Problem details:
When a line in the entries contains the word "rearrange", copy that line in full.

Extracted entries:
----------------

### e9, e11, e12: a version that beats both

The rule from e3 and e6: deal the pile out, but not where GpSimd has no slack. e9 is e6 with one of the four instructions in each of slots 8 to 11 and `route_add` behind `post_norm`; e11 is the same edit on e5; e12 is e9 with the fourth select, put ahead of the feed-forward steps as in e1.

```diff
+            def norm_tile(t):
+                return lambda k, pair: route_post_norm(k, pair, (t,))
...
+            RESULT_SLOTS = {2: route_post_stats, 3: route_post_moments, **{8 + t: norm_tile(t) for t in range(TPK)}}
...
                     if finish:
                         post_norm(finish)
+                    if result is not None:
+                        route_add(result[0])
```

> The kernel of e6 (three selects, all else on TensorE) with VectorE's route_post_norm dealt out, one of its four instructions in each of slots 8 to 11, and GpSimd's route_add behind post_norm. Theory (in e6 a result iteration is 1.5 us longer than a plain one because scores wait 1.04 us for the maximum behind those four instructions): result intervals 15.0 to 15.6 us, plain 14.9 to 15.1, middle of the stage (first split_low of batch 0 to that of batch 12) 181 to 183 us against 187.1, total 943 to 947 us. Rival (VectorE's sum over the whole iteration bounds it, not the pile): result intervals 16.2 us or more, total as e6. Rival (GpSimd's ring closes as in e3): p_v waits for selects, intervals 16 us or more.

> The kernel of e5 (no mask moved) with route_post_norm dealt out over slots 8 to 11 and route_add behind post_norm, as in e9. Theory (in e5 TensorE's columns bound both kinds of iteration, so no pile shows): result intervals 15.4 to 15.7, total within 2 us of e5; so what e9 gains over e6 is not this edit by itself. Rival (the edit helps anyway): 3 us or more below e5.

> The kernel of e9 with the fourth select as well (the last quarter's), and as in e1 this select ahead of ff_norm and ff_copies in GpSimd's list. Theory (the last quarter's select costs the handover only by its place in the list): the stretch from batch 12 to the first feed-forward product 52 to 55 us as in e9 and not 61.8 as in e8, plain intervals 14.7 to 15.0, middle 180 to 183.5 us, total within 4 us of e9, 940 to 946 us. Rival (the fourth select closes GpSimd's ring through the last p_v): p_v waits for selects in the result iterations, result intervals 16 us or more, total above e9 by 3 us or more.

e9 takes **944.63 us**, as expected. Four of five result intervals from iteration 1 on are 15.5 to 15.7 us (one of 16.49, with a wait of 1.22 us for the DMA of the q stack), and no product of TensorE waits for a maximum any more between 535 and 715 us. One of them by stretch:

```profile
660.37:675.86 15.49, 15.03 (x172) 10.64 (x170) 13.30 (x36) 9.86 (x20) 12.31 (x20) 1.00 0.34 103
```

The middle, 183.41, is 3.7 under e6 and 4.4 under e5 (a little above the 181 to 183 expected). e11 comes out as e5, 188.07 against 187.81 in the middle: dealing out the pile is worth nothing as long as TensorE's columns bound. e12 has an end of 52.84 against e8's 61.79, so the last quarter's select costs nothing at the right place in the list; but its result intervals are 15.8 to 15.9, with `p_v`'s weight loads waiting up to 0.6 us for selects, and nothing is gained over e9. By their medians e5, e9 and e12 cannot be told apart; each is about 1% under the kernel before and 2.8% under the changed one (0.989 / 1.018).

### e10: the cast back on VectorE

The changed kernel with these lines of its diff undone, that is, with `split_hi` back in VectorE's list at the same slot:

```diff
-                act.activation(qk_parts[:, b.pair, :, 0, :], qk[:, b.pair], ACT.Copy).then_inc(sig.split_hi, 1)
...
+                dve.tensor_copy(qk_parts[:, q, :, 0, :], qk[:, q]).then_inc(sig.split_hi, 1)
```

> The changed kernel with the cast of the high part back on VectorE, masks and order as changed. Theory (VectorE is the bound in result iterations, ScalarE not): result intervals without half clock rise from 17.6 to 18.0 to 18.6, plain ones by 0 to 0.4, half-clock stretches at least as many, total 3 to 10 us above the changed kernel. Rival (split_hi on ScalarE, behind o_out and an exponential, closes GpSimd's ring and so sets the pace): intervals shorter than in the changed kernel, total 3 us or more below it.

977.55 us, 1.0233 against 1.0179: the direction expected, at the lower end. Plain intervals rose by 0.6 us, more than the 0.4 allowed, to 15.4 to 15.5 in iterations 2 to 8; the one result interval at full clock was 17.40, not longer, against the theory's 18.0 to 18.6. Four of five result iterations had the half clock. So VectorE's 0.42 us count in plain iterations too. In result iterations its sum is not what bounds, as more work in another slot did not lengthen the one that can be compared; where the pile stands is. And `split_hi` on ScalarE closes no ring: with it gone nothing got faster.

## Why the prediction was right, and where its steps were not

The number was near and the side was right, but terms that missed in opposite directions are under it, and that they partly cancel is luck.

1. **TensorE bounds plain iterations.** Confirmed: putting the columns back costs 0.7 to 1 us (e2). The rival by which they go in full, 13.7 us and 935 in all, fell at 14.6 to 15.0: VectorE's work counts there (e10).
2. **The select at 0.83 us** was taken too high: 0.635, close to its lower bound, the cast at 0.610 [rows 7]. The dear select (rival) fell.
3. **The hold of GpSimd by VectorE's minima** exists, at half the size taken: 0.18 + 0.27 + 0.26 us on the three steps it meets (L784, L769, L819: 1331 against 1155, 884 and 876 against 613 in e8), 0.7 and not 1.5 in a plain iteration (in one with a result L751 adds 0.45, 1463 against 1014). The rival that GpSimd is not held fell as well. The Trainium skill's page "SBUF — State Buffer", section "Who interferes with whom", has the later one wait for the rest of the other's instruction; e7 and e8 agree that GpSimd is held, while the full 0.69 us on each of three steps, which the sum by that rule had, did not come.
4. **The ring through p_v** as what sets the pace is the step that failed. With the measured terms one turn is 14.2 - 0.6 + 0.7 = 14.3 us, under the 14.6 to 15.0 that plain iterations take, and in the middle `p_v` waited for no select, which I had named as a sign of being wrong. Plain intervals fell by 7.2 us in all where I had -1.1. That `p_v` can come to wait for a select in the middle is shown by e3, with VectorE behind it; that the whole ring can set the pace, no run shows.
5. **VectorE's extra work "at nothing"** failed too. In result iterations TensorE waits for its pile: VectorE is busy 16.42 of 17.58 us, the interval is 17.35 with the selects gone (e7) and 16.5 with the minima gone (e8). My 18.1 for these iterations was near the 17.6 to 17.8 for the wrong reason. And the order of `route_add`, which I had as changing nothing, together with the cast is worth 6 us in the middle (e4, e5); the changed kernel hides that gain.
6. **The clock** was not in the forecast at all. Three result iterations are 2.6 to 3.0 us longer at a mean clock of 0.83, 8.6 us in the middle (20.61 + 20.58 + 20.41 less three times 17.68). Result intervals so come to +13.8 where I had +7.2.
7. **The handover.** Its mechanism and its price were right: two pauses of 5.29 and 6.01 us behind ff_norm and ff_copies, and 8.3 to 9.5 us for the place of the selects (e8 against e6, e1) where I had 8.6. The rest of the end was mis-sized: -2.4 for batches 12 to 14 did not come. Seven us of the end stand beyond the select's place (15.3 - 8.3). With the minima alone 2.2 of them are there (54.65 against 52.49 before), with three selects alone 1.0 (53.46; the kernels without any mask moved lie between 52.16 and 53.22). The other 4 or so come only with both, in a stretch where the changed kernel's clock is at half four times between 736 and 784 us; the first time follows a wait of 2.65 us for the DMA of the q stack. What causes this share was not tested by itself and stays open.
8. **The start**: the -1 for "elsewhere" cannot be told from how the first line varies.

----------------

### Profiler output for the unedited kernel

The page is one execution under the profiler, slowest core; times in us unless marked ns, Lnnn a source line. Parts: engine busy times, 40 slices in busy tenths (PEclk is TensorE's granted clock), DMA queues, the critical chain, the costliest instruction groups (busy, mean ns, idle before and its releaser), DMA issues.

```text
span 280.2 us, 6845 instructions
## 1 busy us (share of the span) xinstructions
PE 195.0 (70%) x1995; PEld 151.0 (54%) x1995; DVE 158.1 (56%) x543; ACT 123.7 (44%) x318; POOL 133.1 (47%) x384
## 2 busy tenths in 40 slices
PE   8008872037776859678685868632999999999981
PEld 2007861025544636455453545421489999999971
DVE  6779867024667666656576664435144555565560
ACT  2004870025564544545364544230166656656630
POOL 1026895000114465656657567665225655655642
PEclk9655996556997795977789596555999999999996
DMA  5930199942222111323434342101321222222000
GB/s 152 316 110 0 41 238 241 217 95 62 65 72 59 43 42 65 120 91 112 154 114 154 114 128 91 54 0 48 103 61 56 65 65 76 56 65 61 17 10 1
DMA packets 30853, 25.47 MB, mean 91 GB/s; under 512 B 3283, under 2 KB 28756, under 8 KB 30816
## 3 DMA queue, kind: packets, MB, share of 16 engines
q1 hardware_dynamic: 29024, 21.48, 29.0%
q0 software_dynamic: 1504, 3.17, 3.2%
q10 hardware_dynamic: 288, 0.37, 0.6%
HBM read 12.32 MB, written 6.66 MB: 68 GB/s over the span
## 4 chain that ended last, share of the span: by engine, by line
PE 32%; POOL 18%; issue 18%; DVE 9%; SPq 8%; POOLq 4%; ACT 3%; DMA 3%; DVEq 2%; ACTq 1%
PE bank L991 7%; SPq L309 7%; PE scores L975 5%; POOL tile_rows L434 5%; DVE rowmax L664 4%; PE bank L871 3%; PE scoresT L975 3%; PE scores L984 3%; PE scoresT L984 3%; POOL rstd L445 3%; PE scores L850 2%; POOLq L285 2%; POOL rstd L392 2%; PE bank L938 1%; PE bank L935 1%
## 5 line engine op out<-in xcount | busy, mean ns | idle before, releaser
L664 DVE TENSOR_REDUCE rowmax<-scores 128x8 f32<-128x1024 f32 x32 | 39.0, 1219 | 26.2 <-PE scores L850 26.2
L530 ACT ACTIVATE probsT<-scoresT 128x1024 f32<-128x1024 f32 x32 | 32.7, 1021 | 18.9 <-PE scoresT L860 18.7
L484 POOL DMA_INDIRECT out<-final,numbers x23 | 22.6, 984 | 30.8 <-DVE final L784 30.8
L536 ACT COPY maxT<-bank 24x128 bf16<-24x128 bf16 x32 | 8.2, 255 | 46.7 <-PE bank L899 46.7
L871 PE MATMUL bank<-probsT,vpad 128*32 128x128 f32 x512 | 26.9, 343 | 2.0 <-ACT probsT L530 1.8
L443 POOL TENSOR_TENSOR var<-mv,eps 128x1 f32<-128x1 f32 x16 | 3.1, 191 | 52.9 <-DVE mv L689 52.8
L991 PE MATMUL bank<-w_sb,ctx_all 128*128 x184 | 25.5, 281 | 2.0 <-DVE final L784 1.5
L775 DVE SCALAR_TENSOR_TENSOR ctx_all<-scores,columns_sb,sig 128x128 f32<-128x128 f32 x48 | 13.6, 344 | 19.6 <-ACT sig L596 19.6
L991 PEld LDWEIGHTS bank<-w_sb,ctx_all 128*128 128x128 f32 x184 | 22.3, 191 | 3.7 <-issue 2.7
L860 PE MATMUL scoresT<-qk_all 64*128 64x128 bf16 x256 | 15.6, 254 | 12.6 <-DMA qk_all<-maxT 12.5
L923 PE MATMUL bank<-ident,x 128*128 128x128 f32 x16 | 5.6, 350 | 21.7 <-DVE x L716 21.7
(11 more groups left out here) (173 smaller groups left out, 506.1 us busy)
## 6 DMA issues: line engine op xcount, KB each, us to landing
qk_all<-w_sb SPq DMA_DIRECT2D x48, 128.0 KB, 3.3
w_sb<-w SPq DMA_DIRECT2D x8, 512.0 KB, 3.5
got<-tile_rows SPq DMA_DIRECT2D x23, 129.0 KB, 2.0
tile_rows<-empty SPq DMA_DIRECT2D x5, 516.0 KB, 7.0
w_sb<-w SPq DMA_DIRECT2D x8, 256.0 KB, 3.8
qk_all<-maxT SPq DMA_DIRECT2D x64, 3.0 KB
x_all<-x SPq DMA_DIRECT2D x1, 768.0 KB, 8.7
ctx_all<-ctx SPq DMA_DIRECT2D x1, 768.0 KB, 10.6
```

----------------

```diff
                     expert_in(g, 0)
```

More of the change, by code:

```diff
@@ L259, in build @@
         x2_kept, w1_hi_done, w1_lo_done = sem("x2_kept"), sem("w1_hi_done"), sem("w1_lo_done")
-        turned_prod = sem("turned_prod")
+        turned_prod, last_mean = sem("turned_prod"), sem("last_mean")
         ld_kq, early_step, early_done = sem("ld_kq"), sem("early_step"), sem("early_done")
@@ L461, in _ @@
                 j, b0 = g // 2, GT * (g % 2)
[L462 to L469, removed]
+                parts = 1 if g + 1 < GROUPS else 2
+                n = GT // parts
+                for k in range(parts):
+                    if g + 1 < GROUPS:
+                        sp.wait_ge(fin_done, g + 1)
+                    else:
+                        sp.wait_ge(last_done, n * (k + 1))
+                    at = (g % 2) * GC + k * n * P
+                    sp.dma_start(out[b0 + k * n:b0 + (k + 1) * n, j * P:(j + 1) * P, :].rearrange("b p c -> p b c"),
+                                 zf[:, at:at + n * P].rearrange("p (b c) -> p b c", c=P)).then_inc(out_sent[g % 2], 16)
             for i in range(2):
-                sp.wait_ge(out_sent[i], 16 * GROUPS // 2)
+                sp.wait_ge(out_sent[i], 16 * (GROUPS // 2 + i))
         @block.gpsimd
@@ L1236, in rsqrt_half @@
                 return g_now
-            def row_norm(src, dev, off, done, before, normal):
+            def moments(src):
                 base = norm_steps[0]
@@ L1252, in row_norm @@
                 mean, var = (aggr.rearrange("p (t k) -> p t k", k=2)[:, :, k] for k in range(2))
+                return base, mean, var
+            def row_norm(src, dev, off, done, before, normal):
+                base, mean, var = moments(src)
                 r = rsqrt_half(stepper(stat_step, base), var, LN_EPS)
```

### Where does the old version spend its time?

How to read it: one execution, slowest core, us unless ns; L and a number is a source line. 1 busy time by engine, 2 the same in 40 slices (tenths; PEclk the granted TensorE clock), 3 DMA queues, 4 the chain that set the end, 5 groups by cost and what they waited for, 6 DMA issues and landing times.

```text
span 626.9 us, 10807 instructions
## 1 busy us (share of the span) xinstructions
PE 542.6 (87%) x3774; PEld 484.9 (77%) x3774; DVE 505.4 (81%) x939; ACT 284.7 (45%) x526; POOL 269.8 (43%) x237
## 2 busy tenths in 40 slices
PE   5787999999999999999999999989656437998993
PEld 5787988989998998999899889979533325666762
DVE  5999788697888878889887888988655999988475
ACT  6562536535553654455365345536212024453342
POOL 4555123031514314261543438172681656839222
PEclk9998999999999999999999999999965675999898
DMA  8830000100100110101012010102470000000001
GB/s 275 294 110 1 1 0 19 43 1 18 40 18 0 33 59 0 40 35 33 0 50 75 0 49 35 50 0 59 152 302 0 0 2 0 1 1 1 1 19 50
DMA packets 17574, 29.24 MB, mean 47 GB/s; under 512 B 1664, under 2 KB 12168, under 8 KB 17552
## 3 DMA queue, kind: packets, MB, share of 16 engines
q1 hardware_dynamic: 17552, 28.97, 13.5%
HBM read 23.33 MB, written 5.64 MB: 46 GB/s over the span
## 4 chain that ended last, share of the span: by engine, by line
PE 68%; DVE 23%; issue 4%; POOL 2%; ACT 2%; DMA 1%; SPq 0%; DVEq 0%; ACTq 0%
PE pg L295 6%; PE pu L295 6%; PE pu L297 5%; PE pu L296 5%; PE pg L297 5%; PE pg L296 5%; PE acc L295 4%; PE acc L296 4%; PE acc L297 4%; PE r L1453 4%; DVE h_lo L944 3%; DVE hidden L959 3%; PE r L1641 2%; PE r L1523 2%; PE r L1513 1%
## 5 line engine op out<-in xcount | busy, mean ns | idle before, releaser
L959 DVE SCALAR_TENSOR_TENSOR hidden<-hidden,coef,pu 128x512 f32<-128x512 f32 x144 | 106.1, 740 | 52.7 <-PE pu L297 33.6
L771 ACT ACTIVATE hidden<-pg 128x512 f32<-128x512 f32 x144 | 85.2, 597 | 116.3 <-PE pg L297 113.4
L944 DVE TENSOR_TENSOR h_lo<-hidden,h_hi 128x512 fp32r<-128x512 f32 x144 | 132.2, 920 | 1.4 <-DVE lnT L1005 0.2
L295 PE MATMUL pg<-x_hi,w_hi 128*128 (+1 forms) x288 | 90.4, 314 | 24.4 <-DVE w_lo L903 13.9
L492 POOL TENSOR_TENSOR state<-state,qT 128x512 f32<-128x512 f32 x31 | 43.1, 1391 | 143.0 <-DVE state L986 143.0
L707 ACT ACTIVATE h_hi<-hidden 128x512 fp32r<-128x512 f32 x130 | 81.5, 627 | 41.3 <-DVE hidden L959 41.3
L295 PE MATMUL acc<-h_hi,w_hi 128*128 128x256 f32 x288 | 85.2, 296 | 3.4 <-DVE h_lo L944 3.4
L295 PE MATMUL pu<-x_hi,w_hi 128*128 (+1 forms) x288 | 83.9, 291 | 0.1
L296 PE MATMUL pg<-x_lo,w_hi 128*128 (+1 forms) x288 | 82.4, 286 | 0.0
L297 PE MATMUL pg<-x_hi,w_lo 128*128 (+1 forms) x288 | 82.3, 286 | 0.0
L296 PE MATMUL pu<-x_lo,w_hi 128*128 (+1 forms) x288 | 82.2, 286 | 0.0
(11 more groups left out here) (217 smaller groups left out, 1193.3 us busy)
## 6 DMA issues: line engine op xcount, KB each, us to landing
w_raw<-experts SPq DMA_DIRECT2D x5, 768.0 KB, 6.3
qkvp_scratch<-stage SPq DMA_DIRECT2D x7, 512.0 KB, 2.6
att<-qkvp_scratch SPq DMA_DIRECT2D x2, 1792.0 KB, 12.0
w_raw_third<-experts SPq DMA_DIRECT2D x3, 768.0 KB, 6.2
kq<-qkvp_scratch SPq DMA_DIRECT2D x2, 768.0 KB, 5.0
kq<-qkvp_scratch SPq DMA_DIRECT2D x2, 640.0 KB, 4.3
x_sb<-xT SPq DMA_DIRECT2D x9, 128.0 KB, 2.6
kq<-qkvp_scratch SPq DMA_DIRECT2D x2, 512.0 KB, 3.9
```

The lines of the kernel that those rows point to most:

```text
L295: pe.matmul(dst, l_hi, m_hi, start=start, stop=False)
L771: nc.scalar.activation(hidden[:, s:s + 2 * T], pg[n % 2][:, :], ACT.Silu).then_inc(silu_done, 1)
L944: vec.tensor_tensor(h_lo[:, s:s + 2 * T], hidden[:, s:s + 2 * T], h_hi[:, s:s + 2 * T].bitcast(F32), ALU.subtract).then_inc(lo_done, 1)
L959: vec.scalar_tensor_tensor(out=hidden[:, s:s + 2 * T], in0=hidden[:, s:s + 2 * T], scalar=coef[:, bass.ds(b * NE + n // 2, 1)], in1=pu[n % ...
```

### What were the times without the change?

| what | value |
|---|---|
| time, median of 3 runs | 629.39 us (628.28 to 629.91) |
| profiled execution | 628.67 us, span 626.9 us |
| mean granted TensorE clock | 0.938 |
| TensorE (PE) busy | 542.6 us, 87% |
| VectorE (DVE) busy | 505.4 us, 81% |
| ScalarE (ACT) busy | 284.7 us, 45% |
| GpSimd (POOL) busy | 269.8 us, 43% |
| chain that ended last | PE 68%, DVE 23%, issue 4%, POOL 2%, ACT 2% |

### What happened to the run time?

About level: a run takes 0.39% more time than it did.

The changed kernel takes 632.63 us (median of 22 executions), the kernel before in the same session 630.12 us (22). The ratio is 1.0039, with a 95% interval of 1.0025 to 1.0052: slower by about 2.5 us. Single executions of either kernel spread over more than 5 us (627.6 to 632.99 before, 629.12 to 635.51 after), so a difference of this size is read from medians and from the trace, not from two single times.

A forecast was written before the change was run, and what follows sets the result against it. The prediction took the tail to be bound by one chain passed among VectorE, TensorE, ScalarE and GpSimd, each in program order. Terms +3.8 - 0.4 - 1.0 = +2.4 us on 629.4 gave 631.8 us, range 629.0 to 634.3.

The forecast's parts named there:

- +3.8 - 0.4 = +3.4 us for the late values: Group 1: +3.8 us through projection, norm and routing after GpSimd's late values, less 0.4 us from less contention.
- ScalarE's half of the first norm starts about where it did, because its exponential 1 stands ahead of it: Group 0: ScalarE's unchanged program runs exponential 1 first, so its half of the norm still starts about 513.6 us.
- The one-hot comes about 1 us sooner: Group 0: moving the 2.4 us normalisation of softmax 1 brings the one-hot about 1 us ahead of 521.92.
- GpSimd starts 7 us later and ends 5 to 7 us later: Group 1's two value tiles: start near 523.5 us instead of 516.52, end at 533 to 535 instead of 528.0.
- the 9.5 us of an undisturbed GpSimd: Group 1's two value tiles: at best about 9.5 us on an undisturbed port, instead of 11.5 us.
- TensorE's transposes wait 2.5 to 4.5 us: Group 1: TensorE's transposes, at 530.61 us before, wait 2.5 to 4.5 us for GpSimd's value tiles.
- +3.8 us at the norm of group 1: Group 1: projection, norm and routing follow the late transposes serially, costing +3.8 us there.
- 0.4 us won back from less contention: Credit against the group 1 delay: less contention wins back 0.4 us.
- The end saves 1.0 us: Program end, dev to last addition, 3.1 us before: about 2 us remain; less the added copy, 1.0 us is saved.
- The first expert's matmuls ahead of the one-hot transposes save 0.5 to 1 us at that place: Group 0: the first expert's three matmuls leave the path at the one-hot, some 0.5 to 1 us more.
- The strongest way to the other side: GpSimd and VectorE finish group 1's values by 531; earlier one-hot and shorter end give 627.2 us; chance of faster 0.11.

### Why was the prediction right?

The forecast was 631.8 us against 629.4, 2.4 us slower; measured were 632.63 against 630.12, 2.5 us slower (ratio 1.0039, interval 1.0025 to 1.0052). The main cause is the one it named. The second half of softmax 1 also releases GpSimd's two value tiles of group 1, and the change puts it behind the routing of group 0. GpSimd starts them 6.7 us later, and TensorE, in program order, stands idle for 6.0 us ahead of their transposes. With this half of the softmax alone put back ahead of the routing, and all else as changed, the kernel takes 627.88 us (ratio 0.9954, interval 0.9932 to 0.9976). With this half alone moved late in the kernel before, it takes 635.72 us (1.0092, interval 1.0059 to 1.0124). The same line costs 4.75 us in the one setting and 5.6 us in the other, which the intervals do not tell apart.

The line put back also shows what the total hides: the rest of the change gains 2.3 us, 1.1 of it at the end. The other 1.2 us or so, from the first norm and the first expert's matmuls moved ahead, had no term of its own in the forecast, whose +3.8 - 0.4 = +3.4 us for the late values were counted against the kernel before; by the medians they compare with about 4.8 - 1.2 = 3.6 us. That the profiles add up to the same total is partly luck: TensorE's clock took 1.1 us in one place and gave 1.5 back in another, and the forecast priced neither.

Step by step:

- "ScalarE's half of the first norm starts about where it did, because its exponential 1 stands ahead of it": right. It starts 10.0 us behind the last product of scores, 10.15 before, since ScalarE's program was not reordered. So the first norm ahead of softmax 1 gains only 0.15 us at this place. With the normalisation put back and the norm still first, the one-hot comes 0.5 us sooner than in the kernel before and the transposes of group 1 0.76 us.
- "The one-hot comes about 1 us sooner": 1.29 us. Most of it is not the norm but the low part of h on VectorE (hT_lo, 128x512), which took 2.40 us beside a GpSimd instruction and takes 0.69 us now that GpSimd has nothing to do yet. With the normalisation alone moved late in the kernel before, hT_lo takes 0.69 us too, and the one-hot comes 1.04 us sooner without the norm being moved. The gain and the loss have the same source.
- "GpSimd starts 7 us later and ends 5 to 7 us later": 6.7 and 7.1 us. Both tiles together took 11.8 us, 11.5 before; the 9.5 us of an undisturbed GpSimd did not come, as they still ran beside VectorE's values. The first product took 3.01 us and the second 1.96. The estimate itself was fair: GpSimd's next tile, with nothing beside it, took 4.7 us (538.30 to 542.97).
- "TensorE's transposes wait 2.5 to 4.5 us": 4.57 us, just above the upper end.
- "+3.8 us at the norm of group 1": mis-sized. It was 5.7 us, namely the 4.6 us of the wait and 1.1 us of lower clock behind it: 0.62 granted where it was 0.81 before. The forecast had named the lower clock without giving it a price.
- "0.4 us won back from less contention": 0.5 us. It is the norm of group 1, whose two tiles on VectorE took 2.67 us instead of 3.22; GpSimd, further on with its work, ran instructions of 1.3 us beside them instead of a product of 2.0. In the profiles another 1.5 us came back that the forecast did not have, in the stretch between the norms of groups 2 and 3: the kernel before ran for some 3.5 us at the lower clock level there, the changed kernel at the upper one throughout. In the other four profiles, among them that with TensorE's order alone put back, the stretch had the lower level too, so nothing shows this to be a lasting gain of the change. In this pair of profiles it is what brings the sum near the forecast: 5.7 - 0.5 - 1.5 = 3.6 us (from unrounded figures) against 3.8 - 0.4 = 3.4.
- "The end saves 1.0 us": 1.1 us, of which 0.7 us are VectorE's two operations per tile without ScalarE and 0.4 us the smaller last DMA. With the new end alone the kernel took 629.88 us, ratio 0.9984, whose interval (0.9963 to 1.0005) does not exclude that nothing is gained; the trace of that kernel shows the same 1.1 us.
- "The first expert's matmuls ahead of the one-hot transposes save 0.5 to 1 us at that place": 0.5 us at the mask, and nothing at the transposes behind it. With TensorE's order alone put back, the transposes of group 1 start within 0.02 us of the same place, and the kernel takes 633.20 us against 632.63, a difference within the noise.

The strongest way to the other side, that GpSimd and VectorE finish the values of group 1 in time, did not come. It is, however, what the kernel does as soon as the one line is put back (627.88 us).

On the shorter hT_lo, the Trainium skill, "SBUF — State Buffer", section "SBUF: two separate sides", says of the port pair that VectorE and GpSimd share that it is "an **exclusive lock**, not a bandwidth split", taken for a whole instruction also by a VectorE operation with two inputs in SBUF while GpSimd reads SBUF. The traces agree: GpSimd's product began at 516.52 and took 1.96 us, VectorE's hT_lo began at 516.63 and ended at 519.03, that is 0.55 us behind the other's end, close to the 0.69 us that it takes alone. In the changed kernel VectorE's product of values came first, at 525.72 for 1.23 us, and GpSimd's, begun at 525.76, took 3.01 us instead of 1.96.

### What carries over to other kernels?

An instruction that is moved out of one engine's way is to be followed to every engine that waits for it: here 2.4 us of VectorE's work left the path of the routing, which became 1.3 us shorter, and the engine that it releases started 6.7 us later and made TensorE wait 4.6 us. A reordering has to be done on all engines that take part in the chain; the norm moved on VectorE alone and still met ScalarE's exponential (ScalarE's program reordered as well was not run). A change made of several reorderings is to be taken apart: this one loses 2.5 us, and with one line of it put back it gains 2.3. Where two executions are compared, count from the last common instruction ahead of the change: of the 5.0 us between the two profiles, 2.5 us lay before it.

----------------

Response box:
+                    sp.dma_start(out[b0 + k * n:b0 + (k + 1) * n, j * P:(j + 1) * P, :].rearrange("b p c -> p b c"),
+                                 zf[:, at:at + n * P].rearrange("p (b c) -> p b c", c=P)).then_inc(out_sent[g % 2], 16)
                 mean, var = (aggr.rearrange("p (t k) -> p t k", k=2)[:, :, k] for k in range(2))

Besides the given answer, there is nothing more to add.